Речи к немецкой нации | страница 69
А значит, на общий вопрос о том, свободен ли человек, или не свободен, нет общего ответа; ибо именно потому, что человек свободен в низшем смысле слова, что он начинает с нерешительного колебания и шатания, он может быть свободен или же несвободен в высшем смысле слова. В действительности то, как тот или иной человек отвечает на этот вопрос, служит нам ясным зеркалом его подлинного внутреннего бытия. Кто в самом деле есть не более чем звено в цепи явлений, тот может, правда, на мгновение возомнить себя свободным, но эта иллюзия не устоит перед его более строгим мышлением; но каким он находит себя самого, таким же он необходимо представляет себе и весь род себе подобных. Но тот, чья жизнь охвачена подлинным и стала жизнью непосредственно из Бога, – тот свободен, и верит в свободу в себе и других.
Тот, кто верит в прочное, устойчивое и мертвое бытие, верит в него потому лишь, что он сам в себе мертв; и будучи мертв, он, как только достигнет полной ясности в самом себе, может верить только таким именно образом. Он сам, и весь род ему подобных, с самого начала и до конца, представляется ему неким вторым звеном и необходимым следствием из какого-нибудь предполагаемого им первого звена. Это предположение есть его действительное, а не только мыслимое мышление, его подлинный ум, та точка, где его мышление само непосредственно есть жизнь, и оно поэтому есть источник всего прочего его мышления, всех его оценок рода людского, в его прошлом, – в его истории, – в его будущем. – в том, что он от человеческого рода ожидает, – и в его настоящем, – в действительной жизни его самого и других.
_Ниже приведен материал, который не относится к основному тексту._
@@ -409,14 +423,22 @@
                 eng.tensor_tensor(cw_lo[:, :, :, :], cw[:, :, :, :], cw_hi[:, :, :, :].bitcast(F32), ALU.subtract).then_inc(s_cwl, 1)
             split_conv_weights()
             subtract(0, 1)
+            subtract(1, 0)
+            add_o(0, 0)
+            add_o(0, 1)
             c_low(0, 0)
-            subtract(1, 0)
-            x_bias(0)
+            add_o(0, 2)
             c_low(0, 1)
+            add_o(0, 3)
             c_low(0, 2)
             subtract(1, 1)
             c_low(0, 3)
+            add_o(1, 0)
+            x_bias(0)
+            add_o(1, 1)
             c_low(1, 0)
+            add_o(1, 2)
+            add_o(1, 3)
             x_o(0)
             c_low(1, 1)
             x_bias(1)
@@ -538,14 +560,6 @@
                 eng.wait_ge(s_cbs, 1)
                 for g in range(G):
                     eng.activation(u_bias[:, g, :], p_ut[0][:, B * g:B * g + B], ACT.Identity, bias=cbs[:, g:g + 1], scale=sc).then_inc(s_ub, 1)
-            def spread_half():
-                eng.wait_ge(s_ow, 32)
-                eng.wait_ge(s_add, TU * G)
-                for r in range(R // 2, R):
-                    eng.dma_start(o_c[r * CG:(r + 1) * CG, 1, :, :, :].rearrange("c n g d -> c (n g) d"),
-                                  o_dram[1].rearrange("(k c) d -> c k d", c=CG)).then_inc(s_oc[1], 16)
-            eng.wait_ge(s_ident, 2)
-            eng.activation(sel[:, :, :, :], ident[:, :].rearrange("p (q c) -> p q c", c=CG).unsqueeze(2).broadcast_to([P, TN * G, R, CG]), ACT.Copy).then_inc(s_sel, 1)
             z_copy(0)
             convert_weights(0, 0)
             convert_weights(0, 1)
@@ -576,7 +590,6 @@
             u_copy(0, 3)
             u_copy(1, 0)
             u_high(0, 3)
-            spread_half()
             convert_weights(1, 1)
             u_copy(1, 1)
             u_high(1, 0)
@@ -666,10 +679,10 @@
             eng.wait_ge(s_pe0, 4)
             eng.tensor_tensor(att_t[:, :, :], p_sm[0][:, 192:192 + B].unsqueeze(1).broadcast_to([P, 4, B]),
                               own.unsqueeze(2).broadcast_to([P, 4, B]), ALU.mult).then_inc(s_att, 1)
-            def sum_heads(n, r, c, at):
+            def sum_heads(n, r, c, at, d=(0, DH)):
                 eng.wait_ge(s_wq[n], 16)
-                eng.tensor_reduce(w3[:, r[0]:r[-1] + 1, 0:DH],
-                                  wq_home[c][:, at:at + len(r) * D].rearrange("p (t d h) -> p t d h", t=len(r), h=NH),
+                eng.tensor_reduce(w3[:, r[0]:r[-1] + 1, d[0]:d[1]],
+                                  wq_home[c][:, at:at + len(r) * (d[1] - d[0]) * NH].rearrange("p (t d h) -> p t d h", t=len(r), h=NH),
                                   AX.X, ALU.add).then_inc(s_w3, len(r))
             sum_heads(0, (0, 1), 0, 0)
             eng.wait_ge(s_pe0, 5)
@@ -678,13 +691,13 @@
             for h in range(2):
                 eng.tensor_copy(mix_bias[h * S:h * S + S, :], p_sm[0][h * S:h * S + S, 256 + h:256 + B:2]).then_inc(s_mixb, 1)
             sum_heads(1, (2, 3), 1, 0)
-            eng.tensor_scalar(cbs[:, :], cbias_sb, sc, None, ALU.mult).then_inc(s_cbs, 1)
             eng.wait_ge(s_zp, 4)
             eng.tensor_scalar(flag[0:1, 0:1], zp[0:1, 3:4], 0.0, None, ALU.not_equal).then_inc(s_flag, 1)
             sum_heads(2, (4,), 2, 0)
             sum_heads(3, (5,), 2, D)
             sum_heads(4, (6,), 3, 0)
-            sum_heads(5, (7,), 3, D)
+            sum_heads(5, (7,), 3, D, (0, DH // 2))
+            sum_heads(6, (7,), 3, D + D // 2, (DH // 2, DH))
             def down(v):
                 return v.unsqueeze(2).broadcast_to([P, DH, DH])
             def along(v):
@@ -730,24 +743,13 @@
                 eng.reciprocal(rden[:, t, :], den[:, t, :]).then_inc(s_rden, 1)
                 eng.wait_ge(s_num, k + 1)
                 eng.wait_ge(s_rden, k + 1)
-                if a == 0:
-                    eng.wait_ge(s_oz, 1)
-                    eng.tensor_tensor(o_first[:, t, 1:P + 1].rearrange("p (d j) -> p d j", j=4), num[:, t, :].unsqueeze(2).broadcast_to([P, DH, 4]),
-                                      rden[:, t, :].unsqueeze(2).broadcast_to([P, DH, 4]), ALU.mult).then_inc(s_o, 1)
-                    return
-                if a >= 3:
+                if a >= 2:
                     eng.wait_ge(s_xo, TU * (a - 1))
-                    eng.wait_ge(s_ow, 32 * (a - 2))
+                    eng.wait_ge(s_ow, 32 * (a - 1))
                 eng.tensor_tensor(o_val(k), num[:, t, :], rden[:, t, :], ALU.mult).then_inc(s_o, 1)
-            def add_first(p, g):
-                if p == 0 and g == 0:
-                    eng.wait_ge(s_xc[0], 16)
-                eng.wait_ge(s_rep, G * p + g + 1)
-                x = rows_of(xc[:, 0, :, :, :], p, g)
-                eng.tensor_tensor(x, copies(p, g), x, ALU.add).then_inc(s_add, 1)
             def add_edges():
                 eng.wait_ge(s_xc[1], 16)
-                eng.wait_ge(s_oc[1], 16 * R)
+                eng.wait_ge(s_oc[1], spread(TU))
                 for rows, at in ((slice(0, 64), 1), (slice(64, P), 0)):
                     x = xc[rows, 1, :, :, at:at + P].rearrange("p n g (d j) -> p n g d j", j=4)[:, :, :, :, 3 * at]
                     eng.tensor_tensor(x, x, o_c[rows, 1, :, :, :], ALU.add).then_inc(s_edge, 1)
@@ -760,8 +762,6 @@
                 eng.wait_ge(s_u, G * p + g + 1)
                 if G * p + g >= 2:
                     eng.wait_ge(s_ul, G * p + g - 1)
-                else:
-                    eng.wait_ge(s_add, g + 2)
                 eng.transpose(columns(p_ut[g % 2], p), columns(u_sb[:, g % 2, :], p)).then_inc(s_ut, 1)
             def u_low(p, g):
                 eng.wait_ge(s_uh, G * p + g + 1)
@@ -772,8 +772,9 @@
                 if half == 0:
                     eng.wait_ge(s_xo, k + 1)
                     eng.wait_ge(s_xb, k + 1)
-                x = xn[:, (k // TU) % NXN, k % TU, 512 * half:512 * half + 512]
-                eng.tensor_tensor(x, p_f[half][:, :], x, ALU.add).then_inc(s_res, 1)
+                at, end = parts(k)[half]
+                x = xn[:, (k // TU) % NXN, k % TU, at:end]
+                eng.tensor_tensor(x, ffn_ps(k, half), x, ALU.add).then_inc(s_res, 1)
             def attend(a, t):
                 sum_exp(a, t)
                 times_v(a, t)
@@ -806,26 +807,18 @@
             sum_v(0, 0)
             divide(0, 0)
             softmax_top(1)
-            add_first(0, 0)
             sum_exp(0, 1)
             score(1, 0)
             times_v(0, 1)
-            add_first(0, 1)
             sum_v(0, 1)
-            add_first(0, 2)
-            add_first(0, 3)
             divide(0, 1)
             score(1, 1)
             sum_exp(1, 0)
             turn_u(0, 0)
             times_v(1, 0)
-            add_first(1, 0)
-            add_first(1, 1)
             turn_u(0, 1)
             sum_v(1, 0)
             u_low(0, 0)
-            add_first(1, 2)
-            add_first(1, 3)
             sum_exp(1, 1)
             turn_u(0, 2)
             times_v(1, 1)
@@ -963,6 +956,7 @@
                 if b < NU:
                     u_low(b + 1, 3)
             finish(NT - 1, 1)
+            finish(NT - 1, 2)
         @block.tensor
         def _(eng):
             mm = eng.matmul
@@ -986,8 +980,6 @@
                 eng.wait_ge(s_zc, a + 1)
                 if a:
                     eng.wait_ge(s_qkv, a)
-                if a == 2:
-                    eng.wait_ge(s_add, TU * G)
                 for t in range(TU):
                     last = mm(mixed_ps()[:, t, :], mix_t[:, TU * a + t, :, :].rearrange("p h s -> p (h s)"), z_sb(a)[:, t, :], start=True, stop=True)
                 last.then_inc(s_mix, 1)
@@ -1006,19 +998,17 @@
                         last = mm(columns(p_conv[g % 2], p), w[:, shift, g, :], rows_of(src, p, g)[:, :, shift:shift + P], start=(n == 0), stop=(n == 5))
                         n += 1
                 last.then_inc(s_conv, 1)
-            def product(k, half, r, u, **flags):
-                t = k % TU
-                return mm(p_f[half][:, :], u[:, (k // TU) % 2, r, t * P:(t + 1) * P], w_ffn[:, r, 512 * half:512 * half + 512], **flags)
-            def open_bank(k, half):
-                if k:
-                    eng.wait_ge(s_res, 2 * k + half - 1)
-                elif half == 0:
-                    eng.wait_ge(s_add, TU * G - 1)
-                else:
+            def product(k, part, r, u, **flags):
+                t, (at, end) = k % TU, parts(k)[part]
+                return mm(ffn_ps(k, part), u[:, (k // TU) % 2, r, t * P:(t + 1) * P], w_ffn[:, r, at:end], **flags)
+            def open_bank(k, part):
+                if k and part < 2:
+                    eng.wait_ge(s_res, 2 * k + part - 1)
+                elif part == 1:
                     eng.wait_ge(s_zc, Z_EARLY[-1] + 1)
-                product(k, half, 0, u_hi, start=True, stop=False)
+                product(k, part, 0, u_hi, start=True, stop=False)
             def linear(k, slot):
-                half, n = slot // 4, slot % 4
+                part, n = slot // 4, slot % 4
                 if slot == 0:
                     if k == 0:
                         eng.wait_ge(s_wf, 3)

Это мертвоверие, в его противоположности изначально живому народу, мы назвали иностранщиной. Эта иностранщина, стало быть, если уж она появилась среди немцев, должна будет обнаружиться и в их действительной жизни: как спокойная преданность необходимости своего бытия, которой отменить мы не можем, как отказ от всякого свободного усовершенствования и нас самих, и других людей, как наклонность принимать себя самого и всех других людей такими, каковы они есть, и извлекать из их бытия наибольшую возможную выгоду для себя; короче говоря, как непрестанно отражающееся во всех жизненных движениях человека исповедание его веры во всеобщую и равномерную греховность всех людей, которую я достаточно подробно представил в другом месте28. Предоставляю Вам самим перечитать это мое описание, а также оценить, насколько верно оно для настоящего времени. Этот образ мысли и действий возникает у духовно мертвых, как мы не раз уже напоминали, только оттого, что эта омертвелость достигает полной ясности в самой себе, между тем как, пока она пребывает во тьме, она сохраняет и веру в свободу, – веру, которая сама по себе истинна, и иллюзорна лишь применительно к ее нынешнему бытию. Отсюда с очевидностью следует, сколь невыгодна внутренняя ясность для дурной души. Пока дурной человек остается во тьме, непрестанный призыв к свободе всегда беспокоит, пришпоривает и подгоняет его, и доставляет точку опоры для попыток его исправить. Ясность же делает дурное вполне дурным, и придает ему законченность в самом себе; она доставляет ему радостную преданность, спокойствие чистой совести и самодовольство. С этими людьми происходит тогда по вере их. они становятся отныне поистине неисправимыми, и годятся, самое большее, лишь на то, чтобы поддерживать в тех, кто лучше их душой, живое отвращение от дурного и преданность воле Божией, а больше не годны ни на что на свете.